Pensé que el senador Lord había colgado, pero de pronto oí su voz.

—Gracias, agente Talley. Ahora hablaré yo con ella.

Alcancé a oír que Talley desaparecía de la línea.

—Quiero saber cómo estás, Kay —dijo mi amigo, el senador.

—No tengo la menor idea.

—Pues a mí me importa. No permitiré que nada te suceda. Confía en mí. Y ahora dime cómo te sientes.

—Además de haber sido convocada a Francia, de estar a punto de ser despedida y… —iba a agregar lo que le había pasado a Lucy, pero ella estaba allí de pie, muy cerca.

—Todo estará bien —aseguró el senador Lord.

—Cualquiera sea el significado de ese «todo» —contesté.

—Confía en mí.

Yo siempre lo había hecho.

—Te van a pedir que hagas cosas a las que te resistirás. Cosas que te asustarán.

—Yo no me asusto con facilidad, Frank —dije.

31

Marino me pasó a buscar a las cuatro menos cuarto. Era una hora despiadada de la mañana, que me recordó las guardias sin dormir en los hospitales, las primeras épocas de mi carrera, cuando me asignaban los casos que nadie más quería.

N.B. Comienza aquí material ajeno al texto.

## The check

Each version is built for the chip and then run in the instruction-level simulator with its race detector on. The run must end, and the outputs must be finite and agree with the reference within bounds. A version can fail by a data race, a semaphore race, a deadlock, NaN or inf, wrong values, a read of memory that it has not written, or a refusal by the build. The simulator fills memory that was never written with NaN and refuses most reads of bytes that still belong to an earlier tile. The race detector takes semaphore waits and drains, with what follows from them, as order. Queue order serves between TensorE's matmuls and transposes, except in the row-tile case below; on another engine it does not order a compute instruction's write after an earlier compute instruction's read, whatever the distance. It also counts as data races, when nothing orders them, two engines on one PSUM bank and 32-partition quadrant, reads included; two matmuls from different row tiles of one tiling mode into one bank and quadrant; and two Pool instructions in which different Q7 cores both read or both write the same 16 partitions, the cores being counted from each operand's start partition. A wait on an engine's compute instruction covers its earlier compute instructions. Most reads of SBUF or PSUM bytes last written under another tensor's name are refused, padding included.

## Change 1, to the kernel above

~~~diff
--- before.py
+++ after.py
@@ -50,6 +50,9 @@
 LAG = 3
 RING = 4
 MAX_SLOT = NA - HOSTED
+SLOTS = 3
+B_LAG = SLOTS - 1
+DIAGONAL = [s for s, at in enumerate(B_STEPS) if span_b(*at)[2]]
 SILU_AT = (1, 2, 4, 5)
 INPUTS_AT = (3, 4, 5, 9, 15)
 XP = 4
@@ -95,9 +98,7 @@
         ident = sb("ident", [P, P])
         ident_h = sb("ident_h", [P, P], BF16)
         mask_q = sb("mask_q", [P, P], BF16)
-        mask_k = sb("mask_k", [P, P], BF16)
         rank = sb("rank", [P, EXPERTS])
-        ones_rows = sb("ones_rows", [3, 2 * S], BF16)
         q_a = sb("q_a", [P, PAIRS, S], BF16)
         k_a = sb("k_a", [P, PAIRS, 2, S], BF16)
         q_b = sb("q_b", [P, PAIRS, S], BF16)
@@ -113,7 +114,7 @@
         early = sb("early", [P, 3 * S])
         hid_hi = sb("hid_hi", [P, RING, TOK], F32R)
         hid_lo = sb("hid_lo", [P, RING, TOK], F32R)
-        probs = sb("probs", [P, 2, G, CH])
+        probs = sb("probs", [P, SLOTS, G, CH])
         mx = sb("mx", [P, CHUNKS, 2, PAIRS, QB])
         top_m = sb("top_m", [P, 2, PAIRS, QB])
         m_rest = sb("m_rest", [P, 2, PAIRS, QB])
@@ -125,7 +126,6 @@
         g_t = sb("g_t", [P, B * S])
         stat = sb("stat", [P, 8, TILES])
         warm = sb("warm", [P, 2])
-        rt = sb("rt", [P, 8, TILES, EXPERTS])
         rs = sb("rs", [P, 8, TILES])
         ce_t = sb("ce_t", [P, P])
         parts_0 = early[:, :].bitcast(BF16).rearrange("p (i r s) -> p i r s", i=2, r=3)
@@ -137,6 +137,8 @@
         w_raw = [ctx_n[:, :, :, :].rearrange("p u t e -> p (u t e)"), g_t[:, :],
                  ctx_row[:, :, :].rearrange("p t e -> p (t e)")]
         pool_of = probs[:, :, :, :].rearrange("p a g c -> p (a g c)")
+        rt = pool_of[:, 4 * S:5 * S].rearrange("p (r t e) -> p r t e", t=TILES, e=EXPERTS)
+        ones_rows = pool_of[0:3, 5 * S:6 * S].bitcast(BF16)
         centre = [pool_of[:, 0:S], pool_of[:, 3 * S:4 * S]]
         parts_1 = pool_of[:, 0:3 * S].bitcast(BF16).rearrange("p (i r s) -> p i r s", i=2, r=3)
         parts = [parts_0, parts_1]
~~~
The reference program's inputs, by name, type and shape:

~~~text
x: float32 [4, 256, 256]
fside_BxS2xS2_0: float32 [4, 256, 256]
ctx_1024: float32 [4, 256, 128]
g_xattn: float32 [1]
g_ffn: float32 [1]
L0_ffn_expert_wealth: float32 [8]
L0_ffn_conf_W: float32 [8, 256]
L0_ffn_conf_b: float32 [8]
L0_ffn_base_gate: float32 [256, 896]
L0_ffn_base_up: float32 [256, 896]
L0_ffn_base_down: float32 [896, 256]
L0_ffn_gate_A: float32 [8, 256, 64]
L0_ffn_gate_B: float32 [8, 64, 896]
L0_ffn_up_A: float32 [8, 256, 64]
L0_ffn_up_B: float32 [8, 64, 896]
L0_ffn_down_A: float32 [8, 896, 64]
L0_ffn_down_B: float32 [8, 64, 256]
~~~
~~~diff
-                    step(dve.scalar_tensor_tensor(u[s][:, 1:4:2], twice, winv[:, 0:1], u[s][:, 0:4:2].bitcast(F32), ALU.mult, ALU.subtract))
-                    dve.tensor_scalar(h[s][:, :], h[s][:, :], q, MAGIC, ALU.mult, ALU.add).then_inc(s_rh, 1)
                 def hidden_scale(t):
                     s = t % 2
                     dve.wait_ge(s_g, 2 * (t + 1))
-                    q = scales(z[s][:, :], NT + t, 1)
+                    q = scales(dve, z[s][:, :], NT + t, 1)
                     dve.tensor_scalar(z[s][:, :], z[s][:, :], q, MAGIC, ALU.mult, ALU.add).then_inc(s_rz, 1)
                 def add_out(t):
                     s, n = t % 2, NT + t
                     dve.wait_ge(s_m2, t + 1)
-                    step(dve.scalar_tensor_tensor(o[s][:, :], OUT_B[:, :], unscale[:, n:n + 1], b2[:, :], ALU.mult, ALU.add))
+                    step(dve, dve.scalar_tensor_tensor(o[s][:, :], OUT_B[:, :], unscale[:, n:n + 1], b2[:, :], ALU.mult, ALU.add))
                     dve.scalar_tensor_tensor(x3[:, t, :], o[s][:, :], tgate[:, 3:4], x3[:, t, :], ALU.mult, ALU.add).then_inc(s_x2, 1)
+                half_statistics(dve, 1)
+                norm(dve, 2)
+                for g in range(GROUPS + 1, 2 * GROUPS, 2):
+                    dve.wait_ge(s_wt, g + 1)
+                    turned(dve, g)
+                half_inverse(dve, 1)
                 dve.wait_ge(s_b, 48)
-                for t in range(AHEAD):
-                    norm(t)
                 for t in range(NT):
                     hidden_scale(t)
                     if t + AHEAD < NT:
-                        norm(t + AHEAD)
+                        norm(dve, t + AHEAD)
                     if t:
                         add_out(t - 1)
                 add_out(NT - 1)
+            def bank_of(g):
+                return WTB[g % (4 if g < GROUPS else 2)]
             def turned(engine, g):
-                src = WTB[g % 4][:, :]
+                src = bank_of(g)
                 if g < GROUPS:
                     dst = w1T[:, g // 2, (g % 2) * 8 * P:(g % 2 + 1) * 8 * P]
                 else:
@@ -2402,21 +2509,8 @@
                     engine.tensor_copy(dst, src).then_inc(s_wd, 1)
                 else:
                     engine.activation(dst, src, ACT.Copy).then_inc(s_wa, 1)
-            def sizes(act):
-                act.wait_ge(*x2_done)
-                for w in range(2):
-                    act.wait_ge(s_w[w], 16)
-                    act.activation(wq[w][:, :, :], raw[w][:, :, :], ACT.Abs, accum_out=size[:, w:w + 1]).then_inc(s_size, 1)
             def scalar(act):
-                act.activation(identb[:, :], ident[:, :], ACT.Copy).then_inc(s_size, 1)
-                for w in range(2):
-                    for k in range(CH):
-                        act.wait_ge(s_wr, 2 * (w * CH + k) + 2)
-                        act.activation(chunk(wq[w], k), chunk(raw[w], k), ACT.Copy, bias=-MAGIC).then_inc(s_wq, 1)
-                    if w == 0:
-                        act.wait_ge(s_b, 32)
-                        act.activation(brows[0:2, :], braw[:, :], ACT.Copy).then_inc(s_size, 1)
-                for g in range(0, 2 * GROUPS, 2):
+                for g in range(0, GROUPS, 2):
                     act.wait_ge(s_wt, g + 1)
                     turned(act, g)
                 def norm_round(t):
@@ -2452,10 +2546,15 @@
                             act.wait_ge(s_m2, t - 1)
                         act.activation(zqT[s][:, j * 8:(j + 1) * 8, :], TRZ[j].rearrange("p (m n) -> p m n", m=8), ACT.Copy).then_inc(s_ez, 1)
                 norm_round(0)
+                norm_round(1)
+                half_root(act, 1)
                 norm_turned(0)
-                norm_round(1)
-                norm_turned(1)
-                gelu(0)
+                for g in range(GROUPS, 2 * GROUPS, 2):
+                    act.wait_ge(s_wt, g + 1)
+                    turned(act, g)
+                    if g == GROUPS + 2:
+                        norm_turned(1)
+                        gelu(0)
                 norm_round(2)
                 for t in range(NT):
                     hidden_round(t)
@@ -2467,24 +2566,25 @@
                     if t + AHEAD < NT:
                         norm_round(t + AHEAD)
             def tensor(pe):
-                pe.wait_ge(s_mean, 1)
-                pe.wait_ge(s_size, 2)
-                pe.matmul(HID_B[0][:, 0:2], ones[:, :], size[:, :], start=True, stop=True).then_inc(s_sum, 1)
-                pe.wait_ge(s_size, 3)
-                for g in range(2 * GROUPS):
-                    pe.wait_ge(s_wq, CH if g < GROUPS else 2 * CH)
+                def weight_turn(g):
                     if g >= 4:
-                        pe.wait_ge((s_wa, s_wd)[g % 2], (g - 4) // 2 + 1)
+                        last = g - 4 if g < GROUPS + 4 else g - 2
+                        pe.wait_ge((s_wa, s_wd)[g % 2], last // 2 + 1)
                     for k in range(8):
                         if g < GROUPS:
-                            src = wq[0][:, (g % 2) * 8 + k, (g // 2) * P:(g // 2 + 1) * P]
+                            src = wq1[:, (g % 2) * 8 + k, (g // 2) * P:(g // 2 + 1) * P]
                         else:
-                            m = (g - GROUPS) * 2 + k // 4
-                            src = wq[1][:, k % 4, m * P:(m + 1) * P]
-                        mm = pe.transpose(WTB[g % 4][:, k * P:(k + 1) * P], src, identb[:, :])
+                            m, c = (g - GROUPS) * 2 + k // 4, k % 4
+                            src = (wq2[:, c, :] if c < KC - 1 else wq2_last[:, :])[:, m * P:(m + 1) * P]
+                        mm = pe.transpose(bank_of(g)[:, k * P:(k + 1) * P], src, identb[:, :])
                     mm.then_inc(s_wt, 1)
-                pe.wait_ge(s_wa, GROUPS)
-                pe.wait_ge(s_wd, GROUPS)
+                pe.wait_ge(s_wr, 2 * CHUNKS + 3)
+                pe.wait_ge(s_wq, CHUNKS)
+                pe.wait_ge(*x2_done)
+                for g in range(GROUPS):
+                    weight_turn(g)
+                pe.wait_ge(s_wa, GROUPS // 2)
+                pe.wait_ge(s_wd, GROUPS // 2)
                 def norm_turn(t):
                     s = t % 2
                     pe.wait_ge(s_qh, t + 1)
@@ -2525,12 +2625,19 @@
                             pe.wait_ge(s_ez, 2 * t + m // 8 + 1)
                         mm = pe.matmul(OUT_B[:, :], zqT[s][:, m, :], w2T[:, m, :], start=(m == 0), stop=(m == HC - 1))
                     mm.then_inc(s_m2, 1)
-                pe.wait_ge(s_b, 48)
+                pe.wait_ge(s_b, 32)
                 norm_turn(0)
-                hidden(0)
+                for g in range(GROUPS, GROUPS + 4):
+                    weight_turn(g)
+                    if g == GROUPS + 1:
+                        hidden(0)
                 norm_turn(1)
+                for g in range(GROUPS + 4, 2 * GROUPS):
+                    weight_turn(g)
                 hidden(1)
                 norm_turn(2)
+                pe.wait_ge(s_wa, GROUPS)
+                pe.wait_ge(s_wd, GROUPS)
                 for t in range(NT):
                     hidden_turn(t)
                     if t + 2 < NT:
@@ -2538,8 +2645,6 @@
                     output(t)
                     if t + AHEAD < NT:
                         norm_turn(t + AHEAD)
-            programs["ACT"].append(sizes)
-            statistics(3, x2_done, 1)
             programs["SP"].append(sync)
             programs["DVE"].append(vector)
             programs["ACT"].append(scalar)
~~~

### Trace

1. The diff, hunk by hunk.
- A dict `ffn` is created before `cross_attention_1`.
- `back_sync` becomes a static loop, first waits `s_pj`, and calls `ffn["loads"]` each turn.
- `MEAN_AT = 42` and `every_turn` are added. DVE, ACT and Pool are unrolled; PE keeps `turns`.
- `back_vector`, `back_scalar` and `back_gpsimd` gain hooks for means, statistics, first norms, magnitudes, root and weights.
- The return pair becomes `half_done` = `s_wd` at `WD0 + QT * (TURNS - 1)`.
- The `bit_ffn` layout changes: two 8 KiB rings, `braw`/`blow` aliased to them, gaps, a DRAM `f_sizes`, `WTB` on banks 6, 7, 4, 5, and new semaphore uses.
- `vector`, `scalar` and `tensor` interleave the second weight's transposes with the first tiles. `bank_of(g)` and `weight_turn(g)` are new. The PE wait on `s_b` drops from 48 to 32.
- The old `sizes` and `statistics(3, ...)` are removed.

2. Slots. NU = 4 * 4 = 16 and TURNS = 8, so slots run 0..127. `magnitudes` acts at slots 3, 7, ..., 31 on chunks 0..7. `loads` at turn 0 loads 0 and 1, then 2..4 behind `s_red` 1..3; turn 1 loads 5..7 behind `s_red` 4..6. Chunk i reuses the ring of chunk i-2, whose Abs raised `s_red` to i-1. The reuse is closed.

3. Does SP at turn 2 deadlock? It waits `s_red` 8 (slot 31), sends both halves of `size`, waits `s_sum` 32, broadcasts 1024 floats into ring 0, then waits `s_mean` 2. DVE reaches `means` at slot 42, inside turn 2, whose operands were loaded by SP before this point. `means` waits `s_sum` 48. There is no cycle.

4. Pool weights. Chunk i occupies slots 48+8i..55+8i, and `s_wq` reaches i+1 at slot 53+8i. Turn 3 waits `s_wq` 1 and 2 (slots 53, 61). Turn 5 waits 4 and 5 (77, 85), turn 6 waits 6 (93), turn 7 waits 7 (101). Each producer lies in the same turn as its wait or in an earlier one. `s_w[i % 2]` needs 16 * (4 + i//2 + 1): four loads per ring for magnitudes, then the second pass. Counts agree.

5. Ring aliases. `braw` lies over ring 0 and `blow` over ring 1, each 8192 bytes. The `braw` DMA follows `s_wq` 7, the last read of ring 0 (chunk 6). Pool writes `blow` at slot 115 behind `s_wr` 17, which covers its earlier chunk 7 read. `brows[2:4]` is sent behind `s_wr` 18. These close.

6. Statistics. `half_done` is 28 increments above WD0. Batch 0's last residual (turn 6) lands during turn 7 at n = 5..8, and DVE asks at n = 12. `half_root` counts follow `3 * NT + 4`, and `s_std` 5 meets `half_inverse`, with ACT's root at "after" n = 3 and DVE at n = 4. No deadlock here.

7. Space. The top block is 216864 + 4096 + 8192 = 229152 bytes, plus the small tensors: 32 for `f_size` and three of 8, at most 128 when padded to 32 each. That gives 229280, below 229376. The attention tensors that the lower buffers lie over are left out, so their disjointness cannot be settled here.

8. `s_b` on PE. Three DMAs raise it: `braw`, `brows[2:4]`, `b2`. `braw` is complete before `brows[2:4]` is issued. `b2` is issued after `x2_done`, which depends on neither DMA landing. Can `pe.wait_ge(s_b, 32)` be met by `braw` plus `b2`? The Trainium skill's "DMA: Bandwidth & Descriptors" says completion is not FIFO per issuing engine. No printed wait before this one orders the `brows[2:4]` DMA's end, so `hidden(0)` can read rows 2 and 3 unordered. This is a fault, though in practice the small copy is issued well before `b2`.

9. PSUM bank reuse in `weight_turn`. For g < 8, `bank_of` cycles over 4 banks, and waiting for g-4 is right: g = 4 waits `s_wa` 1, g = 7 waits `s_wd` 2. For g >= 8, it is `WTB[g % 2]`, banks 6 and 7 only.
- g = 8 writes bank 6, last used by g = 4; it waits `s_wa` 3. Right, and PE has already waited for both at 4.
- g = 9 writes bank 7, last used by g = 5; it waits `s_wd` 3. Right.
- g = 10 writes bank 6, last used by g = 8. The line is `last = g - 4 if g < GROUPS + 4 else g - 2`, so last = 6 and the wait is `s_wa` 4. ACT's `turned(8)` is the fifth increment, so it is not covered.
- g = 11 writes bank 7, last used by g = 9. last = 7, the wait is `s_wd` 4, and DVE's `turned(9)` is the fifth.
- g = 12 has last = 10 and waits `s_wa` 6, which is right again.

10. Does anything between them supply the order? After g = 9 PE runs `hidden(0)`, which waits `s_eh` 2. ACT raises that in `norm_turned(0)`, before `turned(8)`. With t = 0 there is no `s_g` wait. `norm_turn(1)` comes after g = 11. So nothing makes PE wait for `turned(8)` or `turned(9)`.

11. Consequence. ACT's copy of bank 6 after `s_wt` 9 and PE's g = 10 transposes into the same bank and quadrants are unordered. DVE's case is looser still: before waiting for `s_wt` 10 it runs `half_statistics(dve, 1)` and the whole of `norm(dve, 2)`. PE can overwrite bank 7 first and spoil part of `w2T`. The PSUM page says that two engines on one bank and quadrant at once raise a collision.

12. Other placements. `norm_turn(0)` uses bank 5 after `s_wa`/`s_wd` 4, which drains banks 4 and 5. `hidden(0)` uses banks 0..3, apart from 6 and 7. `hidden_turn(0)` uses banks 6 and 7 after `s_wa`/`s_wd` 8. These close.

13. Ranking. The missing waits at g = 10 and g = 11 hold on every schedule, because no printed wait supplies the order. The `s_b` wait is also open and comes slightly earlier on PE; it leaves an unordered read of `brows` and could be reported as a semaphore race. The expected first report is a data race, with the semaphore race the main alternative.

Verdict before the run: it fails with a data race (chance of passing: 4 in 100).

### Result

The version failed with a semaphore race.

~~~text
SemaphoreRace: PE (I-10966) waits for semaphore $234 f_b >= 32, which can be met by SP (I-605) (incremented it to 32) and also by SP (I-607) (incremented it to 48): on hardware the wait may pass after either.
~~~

—Ahora sabes lo que se siente al estar en el turno de la noche —comentó Marino mientras avanzábamos por caminos helados.

—Lo sé de todos modos —contesté.

—Sí, pero la diferencia es que no estás obligada a pasar la noche en vela. Siempre puedes mandar a otra persona a la escena del crimen y quedarte en tu casa. Eres la jefa.

—Yo siempre dejo a Lucy cuando ella me necesita, Marino.

—Te juro que ella entiende, Doc. Seguro que de todos modos se irá a Washington para enfrentar toda esa mierda de la junta examinadora.